The downsides are, however, that (1) the kinds of detectable defects are limited, and (2) the more sophisticated analyses are expensive (also in terms of costs and in terms of analysis complexity and time). A decent check for problems like null pointers or buffer overflow may require very deep analysis (like model checking) which unfortunately is usually very complex making it unsuitable for larger and more complex systems under test. There are of course solutions to check for the absence of specific more complex problems but they usually set a very narrow scope of analysis (in terms of program size and language features). Furthermore, many very important test objectives simply cannot be achieved by purely static analysis. These include: load testing, user interface testing, most parts of integration and system testing and, in general, final user acceptance testing or validation of the delivered systems and documents.

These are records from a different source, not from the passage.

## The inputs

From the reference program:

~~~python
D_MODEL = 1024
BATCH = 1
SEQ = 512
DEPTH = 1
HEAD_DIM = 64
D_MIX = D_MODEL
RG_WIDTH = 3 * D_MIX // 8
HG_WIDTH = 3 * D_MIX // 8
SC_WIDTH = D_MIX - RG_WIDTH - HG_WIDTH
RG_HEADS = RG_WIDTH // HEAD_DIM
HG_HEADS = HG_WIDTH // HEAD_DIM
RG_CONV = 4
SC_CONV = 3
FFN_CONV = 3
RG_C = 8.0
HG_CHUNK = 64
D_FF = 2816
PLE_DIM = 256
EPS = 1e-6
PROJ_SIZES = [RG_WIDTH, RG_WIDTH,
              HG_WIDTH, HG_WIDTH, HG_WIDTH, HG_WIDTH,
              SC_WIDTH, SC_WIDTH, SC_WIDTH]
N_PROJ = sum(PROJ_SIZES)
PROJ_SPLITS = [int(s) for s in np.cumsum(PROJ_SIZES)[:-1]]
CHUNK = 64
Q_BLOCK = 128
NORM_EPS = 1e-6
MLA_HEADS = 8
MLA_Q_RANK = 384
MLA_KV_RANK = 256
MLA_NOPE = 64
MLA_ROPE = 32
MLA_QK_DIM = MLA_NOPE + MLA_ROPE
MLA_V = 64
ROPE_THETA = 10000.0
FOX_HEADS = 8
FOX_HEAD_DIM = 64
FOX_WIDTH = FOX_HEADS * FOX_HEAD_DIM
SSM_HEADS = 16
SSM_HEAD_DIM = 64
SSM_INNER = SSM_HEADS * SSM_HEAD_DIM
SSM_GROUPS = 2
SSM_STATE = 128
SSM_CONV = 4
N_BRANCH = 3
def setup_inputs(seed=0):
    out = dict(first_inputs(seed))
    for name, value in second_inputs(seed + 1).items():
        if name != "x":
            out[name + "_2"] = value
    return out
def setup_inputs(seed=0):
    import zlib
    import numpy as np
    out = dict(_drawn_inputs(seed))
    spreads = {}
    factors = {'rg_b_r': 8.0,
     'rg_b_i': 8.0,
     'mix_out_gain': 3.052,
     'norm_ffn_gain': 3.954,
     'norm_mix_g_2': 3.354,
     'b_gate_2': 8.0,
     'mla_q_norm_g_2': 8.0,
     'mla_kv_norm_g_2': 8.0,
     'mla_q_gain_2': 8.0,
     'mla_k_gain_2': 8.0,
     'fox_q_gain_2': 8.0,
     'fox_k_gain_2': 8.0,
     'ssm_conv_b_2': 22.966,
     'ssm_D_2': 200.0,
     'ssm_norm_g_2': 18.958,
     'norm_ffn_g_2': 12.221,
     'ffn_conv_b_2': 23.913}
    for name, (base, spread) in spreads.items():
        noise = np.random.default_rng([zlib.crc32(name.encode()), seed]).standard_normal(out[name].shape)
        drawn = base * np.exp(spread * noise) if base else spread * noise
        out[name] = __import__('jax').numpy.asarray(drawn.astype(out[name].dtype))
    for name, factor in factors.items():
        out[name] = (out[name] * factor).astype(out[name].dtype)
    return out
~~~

So the final word is that static analysis can help reduce the verification costs and can even provide further benefits for software quality control, but one must find the most appropriate places of static analysis in his/her process keeping in mind that every project is unique, so no universal set of techniques or tools is available but customization and adaptation is always required. In practice, it is a good idea to see static analysis as an integral part of testing (or more generally software quality) efforts. Testing practitioners and respected software quality managers give the following very practical advice:
- The first priority should always be the application of functional testing as it is closest to the final validation by the customer of the system.
- Functional testing can be augmented with different white box techniques to ensure its effectiveness, like measuring and controlling code coverage.
- According to risk-based priority static techniques can come after the above, but from practical point of view they can be started right at the beginning and can be used throughout the software life cycle, since usually they are cheap compared to the benefits they can provide.
The proverb "quality is free" (coined by Phil Crosby) is not new, but it especially fits to the place of static analysis within software quality. If we find defects and other problems early their fixation is cheap compared to finding them in later phases so, overall, investing in static analysis tools, methods and process restructuring will return in most cases.